The world's adrenaline capital

NEW ZEALAND | Saturday, 21 July 2007 | Views [1765] | Comments [2]

South Island pictures

South Island pictures

The most lethal sport in New Zealand is skydiving. Its SO dangerous (and I quote the promotional leaflet,) that there's a, "departure" every hour.

No chance I'll be going on that one then. A death every hour seems like very bad odds indeed.

We're in Queenstown where our first sight was of Skip-shaped paragliders floating and winding down the steep mountainside; landing one after the other on the town’s rugby pitch.

We had followed miles of light, green cliffs, like tarnished, bronze statues leading us forth. The brilliant, turquoise, Kawarau River meanders through the jagged rocks and tiny gold mining towns of old crop up along the way. Some places still give visitors a chance to pan for something that glitters.

Its not the gold rush that attracts people here now but an adrenaline rush.

Sadistic Kiwis have conspired many innovative ways of killing today’s naive youth. You can pay to be strapped to a rocket and swung on a huge pendulum across an entire valley. There are jet boats that propel your body so fast down the gorges that the rocks become soft and time stands still.

There's even a bungee SO high that a man who jumped in 2006 is still rumoured to be in freefall.

Even the air has a super-oxygenated buzz - like some coke-induced hit I breathe in deeply and become light headed.

The water is so pure that the trout can see you coming from 4 miles so no chance of fishing. That said, it’s so cold at the moment that they're likely to come out pre-frozen.

Horse riding looks spectacular and a mans chance to pretend to be Aragorn. However, I am reluctant since the "over the handlebars" incident in the UK. Sea Kayaking in Milford sound is an opportunity to approach wildlife closely. Unfortunately Maria is about as keen to try it as a fat kid to eat lettuce.

Now call us, "far out dudes," but we did agree on the pursuit of a wine course.

The Otago region is famous for Pinot Noirs and it was with high expectations that we embarked on our special wine tour bus to visit 4 wineries. (Gibbston valley, Peregrine, Waitiri Creek and Arcadia)

There were cellar visits and some spiel about the history of wine in the area but not that much about viticulture. I was one of only two blokes, the rest were ladies that lunch (and drink)

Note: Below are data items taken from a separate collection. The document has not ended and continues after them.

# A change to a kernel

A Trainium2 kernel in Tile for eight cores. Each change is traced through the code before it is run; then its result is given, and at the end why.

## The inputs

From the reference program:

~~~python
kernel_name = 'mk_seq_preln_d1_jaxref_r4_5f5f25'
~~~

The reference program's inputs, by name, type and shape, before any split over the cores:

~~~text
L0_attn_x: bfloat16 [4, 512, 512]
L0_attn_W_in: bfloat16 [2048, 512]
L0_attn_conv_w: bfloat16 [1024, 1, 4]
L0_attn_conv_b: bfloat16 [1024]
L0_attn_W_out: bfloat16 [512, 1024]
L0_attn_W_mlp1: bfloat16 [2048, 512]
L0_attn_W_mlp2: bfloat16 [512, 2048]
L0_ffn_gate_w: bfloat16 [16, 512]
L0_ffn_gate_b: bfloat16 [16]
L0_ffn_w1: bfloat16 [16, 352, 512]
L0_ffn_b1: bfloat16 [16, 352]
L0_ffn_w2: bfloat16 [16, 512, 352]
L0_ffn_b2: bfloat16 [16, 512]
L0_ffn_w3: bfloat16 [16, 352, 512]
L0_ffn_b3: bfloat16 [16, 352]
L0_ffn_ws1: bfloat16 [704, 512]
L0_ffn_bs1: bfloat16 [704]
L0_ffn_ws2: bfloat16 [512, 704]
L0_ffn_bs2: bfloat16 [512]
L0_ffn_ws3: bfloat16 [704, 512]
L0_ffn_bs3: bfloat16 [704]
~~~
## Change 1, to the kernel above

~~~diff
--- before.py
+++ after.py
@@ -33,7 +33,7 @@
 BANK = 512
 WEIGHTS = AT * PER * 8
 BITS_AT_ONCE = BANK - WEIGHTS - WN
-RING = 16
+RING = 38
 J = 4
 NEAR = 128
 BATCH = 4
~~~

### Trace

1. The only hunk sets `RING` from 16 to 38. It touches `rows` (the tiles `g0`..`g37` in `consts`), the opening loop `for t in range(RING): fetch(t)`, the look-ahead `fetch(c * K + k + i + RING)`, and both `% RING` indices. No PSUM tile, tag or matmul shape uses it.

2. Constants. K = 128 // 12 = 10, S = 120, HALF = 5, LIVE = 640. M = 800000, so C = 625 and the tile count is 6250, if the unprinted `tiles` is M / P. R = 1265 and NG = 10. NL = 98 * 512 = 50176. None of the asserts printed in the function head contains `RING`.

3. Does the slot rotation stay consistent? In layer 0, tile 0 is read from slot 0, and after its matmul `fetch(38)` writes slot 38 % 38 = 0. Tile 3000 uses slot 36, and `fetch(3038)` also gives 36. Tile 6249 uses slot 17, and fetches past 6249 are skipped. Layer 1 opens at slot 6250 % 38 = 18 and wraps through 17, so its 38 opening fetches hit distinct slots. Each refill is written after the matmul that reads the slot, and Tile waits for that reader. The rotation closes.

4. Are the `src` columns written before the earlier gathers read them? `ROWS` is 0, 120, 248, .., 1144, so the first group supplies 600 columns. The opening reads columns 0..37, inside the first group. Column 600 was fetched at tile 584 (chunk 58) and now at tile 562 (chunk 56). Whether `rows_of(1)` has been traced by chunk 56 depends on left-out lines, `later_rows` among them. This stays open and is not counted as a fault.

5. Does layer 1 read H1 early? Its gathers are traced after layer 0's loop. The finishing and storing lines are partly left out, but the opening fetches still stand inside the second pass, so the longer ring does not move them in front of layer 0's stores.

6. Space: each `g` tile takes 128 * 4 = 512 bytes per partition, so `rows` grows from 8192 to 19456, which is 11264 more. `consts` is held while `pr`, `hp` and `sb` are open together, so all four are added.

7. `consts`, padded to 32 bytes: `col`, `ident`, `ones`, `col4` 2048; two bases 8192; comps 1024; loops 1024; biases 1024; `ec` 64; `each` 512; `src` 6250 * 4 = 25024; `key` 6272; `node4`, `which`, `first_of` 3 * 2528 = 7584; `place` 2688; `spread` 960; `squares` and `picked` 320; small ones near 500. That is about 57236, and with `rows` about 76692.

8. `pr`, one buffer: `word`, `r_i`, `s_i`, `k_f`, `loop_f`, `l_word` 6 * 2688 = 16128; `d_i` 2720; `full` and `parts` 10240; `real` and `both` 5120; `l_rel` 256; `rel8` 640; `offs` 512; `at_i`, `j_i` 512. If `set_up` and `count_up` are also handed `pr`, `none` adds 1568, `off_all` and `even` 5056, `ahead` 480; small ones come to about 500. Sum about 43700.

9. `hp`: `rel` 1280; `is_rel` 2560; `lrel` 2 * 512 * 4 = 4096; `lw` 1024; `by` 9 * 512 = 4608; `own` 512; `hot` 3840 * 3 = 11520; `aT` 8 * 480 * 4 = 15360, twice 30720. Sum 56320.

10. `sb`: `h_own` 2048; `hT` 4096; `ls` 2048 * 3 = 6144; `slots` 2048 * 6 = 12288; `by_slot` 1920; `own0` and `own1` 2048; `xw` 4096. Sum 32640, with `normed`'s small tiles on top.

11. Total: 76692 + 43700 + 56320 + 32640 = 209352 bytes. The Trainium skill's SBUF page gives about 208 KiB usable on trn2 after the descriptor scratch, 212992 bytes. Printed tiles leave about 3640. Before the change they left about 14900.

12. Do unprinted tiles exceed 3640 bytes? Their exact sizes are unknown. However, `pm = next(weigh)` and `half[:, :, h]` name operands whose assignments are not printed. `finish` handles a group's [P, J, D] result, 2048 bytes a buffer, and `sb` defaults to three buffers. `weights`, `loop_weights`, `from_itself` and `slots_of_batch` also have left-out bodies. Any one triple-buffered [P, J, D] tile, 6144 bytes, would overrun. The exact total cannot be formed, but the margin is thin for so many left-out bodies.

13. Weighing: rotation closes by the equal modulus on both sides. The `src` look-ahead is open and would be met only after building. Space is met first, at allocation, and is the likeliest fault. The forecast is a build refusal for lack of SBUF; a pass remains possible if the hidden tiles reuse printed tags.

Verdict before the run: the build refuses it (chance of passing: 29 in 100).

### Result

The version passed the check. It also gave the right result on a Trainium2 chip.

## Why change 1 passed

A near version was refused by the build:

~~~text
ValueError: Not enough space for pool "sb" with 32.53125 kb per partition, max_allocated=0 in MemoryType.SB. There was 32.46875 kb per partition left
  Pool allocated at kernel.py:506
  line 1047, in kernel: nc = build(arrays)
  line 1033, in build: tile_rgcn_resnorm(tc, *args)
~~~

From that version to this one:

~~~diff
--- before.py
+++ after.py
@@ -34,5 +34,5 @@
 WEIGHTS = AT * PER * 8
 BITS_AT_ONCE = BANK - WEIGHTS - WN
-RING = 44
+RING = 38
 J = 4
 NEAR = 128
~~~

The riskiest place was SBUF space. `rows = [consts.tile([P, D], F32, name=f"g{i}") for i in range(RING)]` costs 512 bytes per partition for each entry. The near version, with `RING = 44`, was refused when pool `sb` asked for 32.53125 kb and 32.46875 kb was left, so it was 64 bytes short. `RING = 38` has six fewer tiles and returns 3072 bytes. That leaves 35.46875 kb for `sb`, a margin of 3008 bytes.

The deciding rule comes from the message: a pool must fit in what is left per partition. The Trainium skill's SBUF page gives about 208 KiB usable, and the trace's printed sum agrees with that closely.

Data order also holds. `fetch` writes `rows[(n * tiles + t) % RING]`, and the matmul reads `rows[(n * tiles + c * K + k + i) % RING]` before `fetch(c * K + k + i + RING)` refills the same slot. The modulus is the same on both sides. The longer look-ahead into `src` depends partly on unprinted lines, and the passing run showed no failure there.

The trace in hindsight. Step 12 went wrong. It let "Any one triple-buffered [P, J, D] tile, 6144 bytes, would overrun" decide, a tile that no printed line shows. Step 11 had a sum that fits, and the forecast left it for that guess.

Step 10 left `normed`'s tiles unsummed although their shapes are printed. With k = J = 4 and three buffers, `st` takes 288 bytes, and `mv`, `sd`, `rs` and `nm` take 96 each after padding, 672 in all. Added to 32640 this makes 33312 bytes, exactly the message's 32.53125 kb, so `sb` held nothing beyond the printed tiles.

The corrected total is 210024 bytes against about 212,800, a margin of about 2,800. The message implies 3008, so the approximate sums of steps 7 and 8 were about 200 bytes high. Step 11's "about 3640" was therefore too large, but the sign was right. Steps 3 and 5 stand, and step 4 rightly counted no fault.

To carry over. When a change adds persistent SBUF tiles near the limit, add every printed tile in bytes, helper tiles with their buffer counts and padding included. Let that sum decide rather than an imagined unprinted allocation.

We sampled locally grown Chardonnay’s, Rieslings, Gerwurtztraminer, Pinot Gris and even a sparkling wine using Pinot grapes. This was enjoyable although there were no amazing wines to mention. Looking at my notes (and I was the only one making them) there was a Pinot Noir 2004 and a Pinot Noir 2005 that were notable for their depth. The younger stuff was far too much like Ribena. (Maturation occurs in metal tins) My advice is go for the older oaky stuff and the levels of flavour reveal themselves like the mountain-layered sediment here.

Funnily enough my favourite Pinot Noir (2004) smelled of Brussels sprout or cabbage water (would go well with Xmas lunch) but opened out on the palate majestically. I took in oaken notes then the fruit came out to play. The winery is called Waitiri Creek and its worth chatting to a Scottish Sommelier who loves nothing more than getting ratted with you.

Although a fun day, for 99 dollars plus extra for lunch you could easily have done it independently.

Now at present I am writing this from a fine cafe in Queenstown called, "The Bathhouse" which is perched right at the end of a most stunning lake.

A steamboat is just making its way across the mirrored water and ducks jostle for crusts in the cold.

I have been enjoying a Pinot with my linguine lunch and desert is about to arrive.

It’s here...

A coarse edged ball the size of a fist arrives. It’s a steamed (yes steamed) Cardamon pudding with creme Anglais and strawberry jammy stuff.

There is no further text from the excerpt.